Source material =>
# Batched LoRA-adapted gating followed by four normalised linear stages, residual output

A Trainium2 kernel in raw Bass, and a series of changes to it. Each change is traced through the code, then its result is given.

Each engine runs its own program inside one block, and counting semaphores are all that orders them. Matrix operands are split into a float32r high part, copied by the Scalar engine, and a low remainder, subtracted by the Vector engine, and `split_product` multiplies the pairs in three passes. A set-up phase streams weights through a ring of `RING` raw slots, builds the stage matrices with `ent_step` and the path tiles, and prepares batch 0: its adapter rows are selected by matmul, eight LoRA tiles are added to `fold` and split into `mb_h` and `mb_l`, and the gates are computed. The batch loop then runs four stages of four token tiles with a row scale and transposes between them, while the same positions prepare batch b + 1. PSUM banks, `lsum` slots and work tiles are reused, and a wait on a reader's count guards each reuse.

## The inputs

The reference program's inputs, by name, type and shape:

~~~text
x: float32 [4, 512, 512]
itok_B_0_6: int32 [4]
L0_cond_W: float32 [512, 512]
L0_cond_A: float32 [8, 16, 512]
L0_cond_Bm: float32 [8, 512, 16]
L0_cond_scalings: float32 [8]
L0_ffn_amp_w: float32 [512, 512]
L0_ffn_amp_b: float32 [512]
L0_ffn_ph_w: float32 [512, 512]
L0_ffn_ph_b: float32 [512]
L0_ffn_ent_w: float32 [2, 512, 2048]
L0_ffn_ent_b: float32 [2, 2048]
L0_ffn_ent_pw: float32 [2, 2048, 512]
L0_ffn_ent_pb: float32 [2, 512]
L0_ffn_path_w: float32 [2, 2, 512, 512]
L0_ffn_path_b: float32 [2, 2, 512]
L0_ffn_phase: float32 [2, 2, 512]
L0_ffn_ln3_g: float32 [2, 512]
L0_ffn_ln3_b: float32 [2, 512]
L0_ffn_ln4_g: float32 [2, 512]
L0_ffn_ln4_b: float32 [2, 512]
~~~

Task to complete =>
Reproduce exactly the lines from the one containing "L0_ffn_ent_w: float32 [2, 512, 2048]" through the last line of the records above, including both, and nothing else.

Task result =>
L0_ffn_ent_w: float32 [2, 512, 2048]
L0_ffn_ent_b: float32 [2, 2048]
L0_ffn_ent_pw: float32 [2, 2048, 512]
L0_ffn_ent_pb: float32 [2, 512]
L0_ffn_path_w: float32 [2, 2, 512, 512]
L0_ffn_path_b: float32 [2, 2, 512]
L0_ffn_phase: float32 [2, 2, 512]
L0_ffn_ln3_g: float32 [2, 512]
L0_ffn_ln3_b: float32 [2, 512]
L0_ffn_ln4_g: float32 [2, 512]
L0_ffn_ln4_b: float32 [2, 512]
~~~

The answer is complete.